Why transformation efforts fail, The Edison Ratio & Seven actions for challenging economic times
26 June 2022 Newsletter
Hope you’re Thriving!
Why transformation efforts fail
In Sydney, we had been working on executing a strategy for a couple of years, but the ‘hard things’ weren’t getting done, or at least, not getting done fast enough. It’s a competent team, but they were getting distracted with business as usual, and as you’d imagine, that was pretty frustrating for both me and them! So, in preparation for our workshop, I had them read an article from HBR that outlines why transformation efforts fail.
From the article:
“The most general lesson to be learned from the more successful cases is that the change process goes through a series of phases that, in total, usually require a considerable length of time. Skipping steps creates only the illusion of speed and never produces a satisfying result. A second very general lesson is that critical mistakes in any of the phases can have a devastating impact, slowing momentum and negating hard-won gains. Perhaps because we have relatively little experience in renewing organizations, even very capable people often make at least one big error.”

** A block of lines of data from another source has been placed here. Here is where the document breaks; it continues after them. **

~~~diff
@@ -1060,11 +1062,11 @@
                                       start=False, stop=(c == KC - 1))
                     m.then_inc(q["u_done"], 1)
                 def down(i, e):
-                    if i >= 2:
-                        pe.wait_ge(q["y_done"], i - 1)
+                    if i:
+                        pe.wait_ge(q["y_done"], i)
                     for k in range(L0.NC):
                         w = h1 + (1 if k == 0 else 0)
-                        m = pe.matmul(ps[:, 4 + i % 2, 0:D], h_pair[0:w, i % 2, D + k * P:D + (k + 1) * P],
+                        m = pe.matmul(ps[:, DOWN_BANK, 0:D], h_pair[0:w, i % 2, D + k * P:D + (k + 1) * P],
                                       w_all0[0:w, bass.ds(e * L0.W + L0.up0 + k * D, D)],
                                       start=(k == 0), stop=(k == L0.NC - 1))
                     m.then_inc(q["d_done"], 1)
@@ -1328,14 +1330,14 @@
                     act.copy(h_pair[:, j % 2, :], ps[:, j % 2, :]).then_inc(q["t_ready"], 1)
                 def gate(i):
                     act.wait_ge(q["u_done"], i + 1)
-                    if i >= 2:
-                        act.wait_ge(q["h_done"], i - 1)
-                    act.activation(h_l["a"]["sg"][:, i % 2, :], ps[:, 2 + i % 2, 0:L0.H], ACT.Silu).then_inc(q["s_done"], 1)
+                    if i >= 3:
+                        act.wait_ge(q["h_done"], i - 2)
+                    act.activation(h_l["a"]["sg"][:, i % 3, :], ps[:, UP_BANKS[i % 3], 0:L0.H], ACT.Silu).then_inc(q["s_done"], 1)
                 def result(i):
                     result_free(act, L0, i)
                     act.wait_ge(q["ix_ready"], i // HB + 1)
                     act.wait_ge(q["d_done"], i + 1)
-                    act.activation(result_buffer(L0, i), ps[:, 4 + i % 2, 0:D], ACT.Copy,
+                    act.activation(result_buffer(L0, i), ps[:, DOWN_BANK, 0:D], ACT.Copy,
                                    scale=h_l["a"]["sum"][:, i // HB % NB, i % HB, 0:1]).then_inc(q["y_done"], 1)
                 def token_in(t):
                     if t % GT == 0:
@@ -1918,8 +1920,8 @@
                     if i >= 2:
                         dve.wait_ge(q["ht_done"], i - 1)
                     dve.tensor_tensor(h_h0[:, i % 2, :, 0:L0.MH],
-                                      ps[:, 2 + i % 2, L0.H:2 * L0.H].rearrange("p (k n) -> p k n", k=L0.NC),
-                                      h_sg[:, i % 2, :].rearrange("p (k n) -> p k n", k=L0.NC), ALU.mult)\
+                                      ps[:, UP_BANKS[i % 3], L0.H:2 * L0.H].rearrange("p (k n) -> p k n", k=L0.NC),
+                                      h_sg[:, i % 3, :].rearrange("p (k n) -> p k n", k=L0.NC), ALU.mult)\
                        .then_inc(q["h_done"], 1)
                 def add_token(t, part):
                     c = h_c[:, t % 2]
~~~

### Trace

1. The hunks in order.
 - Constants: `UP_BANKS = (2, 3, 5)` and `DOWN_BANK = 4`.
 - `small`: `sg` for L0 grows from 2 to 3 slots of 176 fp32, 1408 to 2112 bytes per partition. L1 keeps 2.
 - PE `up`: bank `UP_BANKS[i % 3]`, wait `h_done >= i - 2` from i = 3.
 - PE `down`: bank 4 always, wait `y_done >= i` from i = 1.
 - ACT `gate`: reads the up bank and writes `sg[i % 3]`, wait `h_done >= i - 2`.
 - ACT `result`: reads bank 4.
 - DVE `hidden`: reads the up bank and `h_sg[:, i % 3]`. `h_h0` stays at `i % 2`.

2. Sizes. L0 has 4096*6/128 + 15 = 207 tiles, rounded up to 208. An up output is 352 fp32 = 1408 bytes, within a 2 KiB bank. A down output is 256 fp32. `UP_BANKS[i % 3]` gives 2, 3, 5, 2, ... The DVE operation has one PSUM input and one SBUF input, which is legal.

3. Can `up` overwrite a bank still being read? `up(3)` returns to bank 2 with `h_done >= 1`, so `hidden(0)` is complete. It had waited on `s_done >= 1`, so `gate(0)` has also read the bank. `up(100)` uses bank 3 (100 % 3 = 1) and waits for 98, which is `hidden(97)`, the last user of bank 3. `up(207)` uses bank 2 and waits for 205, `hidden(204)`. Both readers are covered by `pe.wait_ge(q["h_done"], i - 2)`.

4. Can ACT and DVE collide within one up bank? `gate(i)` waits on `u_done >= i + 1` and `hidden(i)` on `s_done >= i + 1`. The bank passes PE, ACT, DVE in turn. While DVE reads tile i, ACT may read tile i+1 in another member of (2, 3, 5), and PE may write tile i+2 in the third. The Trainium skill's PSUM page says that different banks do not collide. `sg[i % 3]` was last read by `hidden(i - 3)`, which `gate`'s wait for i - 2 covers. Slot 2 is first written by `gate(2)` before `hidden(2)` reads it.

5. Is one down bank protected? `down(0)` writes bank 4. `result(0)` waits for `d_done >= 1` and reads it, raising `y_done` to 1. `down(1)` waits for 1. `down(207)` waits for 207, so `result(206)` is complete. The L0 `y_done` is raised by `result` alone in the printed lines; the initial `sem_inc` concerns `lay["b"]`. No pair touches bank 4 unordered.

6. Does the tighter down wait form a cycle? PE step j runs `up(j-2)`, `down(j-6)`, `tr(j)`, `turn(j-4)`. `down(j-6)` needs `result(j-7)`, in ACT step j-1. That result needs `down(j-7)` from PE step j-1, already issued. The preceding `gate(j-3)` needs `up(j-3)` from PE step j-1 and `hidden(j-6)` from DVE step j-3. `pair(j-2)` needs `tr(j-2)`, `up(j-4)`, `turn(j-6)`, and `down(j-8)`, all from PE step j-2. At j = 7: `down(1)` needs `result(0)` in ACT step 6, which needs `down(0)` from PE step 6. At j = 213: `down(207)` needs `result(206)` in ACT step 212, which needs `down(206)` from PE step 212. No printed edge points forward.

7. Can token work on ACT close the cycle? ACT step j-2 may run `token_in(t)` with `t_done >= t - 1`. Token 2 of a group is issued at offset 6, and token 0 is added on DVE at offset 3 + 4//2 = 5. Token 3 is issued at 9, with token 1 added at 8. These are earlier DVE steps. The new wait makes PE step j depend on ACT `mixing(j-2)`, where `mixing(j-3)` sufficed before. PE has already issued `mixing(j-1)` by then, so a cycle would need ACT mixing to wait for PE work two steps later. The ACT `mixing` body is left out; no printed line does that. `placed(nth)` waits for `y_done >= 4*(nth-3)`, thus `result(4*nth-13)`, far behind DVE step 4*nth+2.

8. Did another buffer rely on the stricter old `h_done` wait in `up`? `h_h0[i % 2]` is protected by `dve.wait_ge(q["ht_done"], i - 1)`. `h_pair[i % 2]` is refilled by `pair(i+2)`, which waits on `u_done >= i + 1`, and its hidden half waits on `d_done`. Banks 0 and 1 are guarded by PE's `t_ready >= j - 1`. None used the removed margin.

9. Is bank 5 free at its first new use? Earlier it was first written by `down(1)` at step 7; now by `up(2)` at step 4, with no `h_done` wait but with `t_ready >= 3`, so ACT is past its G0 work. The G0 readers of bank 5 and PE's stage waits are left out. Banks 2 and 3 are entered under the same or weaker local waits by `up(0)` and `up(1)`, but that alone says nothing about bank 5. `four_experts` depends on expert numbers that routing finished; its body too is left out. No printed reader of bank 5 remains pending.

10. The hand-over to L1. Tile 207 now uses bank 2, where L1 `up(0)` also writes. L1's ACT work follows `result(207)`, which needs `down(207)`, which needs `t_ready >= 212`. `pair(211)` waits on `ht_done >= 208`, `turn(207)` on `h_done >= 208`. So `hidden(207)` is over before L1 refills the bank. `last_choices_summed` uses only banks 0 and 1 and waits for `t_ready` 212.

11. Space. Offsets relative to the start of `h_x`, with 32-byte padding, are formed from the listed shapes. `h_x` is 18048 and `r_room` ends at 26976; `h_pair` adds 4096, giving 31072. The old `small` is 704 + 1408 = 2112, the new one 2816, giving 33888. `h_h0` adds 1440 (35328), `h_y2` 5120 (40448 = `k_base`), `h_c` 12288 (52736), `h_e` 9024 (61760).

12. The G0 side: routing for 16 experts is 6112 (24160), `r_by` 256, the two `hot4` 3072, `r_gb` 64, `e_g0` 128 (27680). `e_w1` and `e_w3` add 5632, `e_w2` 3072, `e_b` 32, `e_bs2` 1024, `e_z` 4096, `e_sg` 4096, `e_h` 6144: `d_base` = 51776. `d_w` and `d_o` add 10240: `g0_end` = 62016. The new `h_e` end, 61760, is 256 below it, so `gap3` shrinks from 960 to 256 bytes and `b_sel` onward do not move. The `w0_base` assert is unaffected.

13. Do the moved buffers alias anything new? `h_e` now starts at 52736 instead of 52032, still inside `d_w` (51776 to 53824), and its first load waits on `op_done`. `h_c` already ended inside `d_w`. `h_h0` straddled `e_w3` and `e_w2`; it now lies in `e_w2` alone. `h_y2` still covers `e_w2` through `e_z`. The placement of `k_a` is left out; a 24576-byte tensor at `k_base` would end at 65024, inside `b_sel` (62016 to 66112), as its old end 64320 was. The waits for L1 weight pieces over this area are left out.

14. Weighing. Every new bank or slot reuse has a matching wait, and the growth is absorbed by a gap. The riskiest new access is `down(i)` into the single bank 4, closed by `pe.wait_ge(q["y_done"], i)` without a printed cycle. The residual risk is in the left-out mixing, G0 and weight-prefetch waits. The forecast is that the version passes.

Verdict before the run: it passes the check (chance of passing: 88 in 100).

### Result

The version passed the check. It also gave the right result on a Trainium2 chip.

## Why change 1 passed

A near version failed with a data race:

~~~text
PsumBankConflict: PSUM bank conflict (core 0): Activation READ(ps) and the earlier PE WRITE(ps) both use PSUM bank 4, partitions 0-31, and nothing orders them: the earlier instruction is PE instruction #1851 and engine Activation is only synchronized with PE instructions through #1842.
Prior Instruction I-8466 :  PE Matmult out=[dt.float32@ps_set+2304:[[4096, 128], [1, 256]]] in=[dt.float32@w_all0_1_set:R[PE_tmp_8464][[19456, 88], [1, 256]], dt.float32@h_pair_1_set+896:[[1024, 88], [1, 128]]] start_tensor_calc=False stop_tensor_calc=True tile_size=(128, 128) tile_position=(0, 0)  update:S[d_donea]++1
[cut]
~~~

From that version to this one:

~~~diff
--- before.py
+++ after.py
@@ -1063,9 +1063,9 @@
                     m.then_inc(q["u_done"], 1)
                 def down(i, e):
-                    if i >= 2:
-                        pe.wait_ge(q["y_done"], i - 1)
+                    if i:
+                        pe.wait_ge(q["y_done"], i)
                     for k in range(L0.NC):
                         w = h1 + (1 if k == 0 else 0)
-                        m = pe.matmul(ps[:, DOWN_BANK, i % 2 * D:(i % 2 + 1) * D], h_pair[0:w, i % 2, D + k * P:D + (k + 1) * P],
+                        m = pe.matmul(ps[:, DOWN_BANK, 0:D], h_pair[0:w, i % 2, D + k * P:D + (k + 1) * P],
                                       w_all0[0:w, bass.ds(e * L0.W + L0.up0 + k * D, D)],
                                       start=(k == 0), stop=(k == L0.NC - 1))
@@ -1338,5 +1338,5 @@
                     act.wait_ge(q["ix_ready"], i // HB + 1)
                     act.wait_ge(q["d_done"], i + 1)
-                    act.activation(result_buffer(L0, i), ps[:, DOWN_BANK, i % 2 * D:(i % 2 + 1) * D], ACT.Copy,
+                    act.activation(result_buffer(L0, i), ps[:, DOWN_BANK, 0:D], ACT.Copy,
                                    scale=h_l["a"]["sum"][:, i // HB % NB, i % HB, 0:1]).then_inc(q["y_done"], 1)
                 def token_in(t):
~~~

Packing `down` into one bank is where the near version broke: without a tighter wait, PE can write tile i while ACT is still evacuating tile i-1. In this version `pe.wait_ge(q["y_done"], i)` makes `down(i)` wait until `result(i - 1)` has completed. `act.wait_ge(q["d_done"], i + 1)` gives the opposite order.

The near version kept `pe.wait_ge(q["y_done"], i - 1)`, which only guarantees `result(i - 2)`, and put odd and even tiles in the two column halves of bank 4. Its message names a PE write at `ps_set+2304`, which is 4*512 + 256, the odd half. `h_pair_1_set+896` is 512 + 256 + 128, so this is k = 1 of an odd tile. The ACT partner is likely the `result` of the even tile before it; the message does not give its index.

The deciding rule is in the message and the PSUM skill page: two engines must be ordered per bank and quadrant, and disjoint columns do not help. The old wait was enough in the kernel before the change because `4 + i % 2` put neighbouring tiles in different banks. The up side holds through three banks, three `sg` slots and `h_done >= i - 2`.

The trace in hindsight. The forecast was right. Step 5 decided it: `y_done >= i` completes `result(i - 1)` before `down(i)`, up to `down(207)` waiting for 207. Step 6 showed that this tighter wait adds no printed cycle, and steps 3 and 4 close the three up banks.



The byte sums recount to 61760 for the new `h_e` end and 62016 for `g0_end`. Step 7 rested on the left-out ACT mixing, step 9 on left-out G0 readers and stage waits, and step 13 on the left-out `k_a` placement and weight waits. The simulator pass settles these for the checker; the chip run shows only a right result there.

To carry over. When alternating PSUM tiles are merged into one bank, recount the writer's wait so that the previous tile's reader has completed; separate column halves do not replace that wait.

The author then goes on to list the seven errors that leaders make:
Error #1: Not establishing a great enough sense of urgency
Error # 2: Not creating a powerful enough guiding coalition
Error # 3: Lacking a vision
Error # 4: Under communicating vision by a factor of ten
Error # 5: Not removing obstacles to the new vision
Error # 6: Not systematically planning for and creating short-term wins
Error # 7: Declaring victory too soon
Error # 8: Not anchoring changes in the corporation’s culture
Read the article here: Leading Change: Why Transformation Efforts Fail
The Edison Ratio
The Sydney leadership team I mentioned above is brilliant at executing, but they needed to recognise why their efforts weren’t achieving the desired results. They were executing many things, but often just not the most important things. In an article I read this week, the problem of not executing ideas well was discussed brilliantly.
From the article:
“Genius, opined Thomas Edison, who had firsthand knowledge of the subject, consists of 1% inspiration and 99% perspiration. Call it the “Edison Ratio.” While one might haggle over the exact numbers, the Edison Ratio provides a useful benchmark for what it takes to make an inspired idea real. And it cuts straight to a key reason organizations often fail at innovation: They overemphasize innovation’s need for new ideas while remaining oblivious to — or eternally optimistic about — the volume of work necessary to execute each and every one of them.”
The article then discusses Edison Ratio inversions, where leaders are all about the idea, not the execution, and then how that leads to innovation paralysis.
Here’s another short excerpt from the article:
“An example: Imagine someone has a brilliant idea as they’re brewing coffee in preparation for starting off their workday. They spend, oh, I dunno … let’s say they spend the morning fleshing it out before Zooming a likely victim to work on it.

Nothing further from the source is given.